## Task details
Determine the count of lines in the following entries that contain the string "mean". Write only the number.

## Data provided
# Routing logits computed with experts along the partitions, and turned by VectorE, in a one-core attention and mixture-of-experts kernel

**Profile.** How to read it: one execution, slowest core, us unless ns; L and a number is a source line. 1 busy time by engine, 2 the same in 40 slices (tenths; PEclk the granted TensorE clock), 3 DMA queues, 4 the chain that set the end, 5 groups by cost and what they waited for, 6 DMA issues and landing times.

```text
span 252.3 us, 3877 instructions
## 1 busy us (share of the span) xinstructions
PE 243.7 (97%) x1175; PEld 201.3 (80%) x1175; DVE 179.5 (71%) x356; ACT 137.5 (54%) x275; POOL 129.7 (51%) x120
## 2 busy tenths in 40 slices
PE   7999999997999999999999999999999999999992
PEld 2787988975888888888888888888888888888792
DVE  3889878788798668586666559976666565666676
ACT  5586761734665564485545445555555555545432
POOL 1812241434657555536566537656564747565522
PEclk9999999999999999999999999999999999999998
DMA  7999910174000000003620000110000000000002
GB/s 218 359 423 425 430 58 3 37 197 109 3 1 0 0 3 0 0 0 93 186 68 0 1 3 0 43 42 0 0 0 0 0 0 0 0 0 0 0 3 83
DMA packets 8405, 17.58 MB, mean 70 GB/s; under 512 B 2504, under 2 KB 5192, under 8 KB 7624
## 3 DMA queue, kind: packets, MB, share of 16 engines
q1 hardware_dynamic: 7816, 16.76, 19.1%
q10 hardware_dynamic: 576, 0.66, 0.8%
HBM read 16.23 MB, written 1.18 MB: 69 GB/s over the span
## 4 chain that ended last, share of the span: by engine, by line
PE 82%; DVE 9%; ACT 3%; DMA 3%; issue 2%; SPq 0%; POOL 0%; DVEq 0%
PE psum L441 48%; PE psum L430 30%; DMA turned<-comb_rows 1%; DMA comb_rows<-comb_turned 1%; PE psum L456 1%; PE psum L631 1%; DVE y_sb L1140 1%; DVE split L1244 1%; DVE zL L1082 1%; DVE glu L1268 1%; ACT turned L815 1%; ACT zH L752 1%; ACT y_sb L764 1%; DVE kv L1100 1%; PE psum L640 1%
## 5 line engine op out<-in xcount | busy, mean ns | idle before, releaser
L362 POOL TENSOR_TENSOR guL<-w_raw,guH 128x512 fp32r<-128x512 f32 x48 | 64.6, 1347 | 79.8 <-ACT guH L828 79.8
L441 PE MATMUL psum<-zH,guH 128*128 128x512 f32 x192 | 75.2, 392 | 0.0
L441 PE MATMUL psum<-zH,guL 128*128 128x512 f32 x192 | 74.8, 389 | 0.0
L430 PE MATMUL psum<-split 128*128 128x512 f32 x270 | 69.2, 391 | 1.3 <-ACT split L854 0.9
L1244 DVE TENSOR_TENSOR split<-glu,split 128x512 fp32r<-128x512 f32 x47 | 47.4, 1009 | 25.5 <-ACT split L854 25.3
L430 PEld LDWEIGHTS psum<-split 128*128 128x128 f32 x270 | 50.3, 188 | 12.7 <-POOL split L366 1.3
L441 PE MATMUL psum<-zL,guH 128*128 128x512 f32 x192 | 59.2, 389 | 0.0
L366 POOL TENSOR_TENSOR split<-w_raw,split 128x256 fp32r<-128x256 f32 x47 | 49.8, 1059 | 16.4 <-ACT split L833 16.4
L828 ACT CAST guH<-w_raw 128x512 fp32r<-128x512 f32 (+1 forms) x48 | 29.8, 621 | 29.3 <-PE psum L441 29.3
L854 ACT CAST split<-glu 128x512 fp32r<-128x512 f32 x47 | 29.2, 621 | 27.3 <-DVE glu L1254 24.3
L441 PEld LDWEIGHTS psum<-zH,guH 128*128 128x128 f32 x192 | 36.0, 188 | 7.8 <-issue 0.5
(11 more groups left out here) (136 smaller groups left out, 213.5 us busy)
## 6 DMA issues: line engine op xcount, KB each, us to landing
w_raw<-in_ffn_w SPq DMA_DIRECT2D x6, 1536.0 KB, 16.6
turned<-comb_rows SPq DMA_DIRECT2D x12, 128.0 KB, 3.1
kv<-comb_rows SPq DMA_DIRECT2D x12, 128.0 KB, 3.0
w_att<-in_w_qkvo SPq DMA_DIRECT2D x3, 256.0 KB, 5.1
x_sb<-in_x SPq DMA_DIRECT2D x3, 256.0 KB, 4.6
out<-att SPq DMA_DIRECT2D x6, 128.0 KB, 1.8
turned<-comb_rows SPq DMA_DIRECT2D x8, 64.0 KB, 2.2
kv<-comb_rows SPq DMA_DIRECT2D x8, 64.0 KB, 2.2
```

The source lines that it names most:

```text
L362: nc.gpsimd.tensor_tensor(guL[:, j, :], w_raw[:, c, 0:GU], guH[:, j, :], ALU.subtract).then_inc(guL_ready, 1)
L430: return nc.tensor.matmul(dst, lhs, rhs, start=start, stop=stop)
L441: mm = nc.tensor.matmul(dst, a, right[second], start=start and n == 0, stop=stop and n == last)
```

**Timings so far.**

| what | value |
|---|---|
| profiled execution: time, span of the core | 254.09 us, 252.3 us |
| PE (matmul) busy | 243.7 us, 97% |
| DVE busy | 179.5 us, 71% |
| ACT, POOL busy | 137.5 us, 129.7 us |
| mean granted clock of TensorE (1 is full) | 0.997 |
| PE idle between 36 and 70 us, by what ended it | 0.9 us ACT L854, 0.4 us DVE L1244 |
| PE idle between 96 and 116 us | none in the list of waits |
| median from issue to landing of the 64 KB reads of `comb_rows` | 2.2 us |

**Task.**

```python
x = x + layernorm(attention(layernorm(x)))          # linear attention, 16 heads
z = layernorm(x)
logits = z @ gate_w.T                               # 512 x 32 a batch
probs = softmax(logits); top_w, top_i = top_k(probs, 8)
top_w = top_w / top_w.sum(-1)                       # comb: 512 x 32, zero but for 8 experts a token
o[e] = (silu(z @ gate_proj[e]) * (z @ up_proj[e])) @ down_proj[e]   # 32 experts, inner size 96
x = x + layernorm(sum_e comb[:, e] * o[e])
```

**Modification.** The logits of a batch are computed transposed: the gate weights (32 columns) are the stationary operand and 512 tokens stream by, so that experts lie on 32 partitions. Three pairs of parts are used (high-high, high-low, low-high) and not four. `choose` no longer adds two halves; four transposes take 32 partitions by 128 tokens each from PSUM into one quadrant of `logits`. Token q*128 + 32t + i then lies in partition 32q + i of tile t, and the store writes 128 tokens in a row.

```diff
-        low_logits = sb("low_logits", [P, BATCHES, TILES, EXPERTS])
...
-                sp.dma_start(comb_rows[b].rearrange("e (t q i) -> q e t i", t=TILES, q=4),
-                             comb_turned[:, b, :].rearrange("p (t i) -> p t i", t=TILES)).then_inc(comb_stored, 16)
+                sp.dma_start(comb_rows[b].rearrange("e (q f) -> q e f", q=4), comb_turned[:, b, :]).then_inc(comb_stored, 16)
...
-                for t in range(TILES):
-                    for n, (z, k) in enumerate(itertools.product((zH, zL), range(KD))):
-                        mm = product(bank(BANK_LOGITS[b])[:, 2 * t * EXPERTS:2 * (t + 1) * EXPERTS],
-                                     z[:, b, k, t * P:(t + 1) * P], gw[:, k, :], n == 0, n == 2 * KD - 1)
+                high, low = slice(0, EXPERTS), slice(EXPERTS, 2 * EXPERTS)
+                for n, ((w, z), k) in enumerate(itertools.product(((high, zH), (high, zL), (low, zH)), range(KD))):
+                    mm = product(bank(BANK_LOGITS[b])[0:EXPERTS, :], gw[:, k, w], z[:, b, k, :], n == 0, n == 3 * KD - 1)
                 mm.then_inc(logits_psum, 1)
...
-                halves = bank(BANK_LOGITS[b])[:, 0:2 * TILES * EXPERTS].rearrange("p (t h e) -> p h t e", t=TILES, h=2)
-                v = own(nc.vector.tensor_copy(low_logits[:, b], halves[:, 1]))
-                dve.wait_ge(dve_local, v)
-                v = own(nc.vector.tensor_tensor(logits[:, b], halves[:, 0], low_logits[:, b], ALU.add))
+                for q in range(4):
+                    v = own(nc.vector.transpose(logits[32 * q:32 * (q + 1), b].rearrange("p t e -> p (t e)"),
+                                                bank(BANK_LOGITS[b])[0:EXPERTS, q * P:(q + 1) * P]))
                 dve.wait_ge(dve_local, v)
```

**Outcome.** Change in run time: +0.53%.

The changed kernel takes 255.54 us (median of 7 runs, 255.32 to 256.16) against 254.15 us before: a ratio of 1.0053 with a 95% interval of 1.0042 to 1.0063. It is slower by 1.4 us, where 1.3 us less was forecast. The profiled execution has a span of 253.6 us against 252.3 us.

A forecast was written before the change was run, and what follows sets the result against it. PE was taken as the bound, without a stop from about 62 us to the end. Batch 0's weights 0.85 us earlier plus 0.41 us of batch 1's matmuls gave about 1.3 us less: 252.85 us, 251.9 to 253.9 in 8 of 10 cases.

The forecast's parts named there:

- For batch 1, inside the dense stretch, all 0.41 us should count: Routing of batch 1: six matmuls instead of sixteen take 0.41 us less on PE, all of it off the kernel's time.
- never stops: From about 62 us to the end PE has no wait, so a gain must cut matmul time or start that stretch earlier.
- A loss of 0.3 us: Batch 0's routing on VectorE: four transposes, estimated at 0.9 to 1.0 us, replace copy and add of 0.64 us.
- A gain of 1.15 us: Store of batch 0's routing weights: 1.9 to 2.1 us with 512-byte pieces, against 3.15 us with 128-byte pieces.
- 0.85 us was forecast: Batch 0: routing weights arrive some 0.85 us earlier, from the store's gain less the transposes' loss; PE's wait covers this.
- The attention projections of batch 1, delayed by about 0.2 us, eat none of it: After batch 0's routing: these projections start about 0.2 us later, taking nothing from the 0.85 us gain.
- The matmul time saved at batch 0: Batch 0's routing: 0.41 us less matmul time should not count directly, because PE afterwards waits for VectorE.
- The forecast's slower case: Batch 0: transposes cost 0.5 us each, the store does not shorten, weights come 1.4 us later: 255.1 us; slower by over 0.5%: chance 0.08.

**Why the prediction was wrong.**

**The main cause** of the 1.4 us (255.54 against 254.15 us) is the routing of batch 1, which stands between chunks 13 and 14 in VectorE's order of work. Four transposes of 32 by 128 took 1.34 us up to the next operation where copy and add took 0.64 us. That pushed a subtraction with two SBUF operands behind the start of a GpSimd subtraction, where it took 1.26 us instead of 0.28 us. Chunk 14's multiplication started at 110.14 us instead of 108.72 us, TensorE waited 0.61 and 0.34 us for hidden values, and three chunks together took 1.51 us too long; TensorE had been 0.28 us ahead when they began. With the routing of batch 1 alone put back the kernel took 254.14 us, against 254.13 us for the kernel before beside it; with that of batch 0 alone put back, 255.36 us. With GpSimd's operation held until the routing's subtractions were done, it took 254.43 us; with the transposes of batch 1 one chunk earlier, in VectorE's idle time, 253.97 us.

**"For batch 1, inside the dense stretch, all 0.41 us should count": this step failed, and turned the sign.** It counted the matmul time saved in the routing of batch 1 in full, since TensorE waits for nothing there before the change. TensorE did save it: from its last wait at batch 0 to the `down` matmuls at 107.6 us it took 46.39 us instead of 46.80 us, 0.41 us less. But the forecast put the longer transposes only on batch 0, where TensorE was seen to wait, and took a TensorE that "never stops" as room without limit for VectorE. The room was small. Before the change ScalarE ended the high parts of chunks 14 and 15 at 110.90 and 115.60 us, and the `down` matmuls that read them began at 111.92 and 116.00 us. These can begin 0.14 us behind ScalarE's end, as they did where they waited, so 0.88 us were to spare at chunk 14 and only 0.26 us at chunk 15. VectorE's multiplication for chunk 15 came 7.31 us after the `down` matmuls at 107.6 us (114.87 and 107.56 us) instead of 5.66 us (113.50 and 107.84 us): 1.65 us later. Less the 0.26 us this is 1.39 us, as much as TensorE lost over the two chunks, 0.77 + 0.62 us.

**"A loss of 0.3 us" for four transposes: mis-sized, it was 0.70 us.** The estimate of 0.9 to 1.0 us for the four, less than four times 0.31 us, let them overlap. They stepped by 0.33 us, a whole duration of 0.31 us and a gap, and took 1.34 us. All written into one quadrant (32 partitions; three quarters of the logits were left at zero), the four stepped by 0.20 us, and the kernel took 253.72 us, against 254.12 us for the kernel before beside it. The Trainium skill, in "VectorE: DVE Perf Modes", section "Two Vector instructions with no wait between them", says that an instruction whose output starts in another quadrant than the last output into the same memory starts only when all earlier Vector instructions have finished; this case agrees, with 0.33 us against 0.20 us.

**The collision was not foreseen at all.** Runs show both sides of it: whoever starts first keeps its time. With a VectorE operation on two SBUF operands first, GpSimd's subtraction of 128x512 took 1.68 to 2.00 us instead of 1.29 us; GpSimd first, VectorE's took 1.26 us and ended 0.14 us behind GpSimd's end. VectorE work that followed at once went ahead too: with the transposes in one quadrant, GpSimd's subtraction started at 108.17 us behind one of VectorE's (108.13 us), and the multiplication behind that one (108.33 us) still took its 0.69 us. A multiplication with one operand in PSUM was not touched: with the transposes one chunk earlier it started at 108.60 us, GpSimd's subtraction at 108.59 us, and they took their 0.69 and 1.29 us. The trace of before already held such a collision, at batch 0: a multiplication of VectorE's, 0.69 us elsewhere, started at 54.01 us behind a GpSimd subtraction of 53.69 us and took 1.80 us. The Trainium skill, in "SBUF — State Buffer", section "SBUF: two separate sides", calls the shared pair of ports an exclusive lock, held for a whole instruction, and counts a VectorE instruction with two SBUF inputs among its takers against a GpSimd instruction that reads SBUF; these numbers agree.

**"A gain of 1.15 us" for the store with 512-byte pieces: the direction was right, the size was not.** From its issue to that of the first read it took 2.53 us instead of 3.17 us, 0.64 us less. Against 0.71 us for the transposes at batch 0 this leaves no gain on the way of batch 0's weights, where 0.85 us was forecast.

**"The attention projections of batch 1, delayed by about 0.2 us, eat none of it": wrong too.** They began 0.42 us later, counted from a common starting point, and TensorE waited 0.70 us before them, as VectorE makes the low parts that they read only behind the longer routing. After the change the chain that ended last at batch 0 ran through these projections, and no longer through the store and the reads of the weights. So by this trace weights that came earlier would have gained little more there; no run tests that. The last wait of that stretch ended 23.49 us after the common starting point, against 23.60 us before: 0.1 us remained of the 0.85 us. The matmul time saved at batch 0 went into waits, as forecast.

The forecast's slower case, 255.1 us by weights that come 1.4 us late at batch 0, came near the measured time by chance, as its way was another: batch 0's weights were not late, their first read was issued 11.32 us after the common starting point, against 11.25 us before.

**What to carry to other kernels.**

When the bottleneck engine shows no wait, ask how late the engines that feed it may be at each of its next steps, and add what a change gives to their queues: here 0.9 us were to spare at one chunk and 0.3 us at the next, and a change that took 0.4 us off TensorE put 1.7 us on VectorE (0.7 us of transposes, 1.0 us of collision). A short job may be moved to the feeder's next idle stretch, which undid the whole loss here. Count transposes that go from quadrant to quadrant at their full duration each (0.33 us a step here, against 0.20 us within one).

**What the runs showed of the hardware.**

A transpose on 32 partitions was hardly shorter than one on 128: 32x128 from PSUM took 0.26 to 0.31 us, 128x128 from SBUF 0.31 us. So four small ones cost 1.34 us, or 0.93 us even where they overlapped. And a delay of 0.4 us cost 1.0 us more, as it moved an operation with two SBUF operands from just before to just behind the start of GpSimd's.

## Result
3